One in six people will have a stroke; over half will incur chronic upper extremity (UE) impairment. While
intensive rehabilitation reduces impairment, most individuals do not perform enough movement practice
early after stroke when plasticity is heightened. Our hypothesis is that there is a threshold level of UE
motor drive needed to provoke true UE recovery, yet individuals do not routinely exceed this threshold
during inpatient rehabilitation. To solve this, Flint Rehab and UC Irvine propose to test a novel, pragmatic
rehabilitation strategy for enabling individuals with even severe arm impairment to increase UE motor
drive early after stroke.
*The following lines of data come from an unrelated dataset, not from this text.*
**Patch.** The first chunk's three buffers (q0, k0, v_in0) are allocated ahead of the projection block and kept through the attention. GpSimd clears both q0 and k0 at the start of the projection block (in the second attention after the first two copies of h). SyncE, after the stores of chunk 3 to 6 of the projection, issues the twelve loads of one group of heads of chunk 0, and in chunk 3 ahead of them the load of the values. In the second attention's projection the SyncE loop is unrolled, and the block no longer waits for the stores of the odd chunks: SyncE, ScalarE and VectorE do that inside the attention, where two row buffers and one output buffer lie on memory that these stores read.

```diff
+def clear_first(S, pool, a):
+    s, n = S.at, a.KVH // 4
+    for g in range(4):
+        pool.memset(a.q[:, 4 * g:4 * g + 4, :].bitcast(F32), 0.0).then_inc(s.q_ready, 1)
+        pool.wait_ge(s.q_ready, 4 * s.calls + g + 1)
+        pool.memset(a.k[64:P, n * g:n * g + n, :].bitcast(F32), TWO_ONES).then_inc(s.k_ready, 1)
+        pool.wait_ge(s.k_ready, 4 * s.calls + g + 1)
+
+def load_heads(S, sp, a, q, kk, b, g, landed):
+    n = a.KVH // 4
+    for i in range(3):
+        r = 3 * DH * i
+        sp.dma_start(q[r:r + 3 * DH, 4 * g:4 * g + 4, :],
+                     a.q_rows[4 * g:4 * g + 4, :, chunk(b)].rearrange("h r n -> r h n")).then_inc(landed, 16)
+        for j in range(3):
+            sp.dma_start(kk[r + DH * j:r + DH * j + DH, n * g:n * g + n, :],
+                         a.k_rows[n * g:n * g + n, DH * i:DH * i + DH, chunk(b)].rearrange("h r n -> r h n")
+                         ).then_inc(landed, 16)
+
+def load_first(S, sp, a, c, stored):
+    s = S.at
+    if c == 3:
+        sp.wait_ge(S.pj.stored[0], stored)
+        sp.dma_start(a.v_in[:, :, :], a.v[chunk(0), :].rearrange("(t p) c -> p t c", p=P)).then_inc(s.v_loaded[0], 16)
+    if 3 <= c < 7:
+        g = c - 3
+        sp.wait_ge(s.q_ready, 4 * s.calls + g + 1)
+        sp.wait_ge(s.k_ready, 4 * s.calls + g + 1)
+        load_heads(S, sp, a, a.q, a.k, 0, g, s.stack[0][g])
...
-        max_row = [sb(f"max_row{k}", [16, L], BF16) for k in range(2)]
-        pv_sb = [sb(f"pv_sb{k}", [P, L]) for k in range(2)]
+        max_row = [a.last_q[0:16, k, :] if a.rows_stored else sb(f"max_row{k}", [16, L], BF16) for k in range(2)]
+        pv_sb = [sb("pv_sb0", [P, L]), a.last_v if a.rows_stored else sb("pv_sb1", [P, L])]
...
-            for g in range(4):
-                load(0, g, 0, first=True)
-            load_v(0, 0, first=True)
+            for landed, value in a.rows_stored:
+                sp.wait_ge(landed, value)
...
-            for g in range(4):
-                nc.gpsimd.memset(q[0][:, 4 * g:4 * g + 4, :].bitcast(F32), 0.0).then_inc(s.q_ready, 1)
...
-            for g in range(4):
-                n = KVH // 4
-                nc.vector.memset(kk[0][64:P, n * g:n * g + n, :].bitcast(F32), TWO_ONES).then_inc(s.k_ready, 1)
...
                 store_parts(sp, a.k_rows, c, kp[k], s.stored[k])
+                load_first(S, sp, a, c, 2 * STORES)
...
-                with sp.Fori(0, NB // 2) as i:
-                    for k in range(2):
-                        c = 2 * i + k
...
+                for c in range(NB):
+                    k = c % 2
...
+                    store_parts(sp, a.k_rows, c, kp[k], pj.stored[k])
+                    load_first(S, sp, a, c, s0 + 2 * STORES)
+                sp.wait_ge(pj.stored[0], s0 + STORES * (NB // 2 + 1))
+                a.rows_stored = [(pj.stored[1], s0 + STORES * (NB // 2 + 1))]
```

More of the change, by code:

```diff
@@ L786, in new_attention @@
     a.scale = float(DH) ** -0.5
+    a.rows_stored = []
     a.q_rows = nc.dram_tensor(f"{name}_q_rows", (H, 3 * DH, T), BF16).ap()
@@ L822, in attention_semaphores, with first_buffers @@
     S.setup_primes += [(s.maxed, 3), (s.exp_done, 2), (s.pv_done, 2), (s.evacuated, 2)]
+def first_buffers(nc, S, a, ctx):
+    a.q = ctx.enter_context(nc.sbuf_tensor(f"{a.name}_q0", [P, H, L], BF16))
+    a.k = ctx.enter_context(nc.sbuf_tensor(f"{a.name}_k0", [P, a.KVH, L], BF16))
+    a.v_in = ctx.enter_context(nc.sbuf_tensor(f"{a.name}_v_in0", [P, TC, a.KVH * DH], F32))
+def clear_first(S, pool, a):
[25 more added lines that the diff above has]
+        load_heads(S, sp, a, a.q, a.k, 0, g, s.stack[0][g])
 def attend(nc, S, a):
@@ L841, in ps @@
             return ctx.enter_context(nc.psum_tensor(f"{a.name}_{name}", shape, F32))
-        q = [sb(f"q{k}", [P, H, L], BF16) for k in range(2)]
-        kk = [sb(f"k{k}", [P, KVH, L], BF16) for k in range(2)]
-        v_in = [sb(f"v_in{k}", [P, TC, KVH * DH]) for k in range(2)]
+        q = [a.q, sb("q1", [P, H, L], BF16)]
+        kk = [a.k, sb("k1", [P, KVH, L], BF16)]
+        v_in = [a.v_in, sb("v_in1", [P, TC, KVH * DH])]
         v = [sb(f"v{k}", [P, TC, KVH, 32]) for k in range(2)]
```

We will leverage a ubiquitous piece of technology–the manual wheelchair–based
on two key observations. The first is a pivotal study by Feys et al. that had 100 inpatients with subacute
stroke rock themselves in rocking chairs by repetitively reaching forward with their impaired arm 500-
1000 times per day; these patients had significantly greater increases in UE Fugl-Meyer (FM) score of 17
points at a five-year follow up compared to control. This is a remarkable effect, yet this therapy remains
unimplemented in routine clinical practice. A second observation: 70% of stroke inpatients (and nearly all
with more severe impairments) spend several hours each day sitting passively in manual wheelchairs,
often with their paretic arm strapped into an arm trough. Further, when they move in their wheelchair,
they are pushed, or taught to use their “good” arm and leg. Our core idea is to use a novel, moveable
wheelchair armrest called Boost to enable inpatients to perform the repetitive arm therapy validated by
Feys while seated in their wheelchair. Boost quickly clicks into a wheelchair frame just like a conventional
wheelchair armrest and incorporates an innovative linear mechanism that enables UE activation in two
modes: 1) with the chair remaining stationary, or 2) with the user contributing to propelling their
wheelchair with their impaired arm. This latter mode transforms the "good arm + good leg" compensatory
wheelchair propulsion technique into “good arm + good leg + impaired arm” propulsion. We hypothesize
that use of Boost during inpatient therapy will enable individuals with stroke to achieve the threshold
level of UE motor drive required to provoke UE recovery in routine practice, significantly improving
recovery compared to conventional treatment. We have already pilot tested a functional prototype of
Boost with positive results. Thus, for this Direct-to-Phase II SBIR our aims are to: Aim 1) Develop a
commercial-ready model of Boost with clinical and end-user feedback; Aim 2) Perform a randomized
controlled trial of Boost with inpatients with subacute stroke (N=58). At project end, we will have
validated the clinical feasibility and efficacy of Boost and optimized it for production and mass distribution.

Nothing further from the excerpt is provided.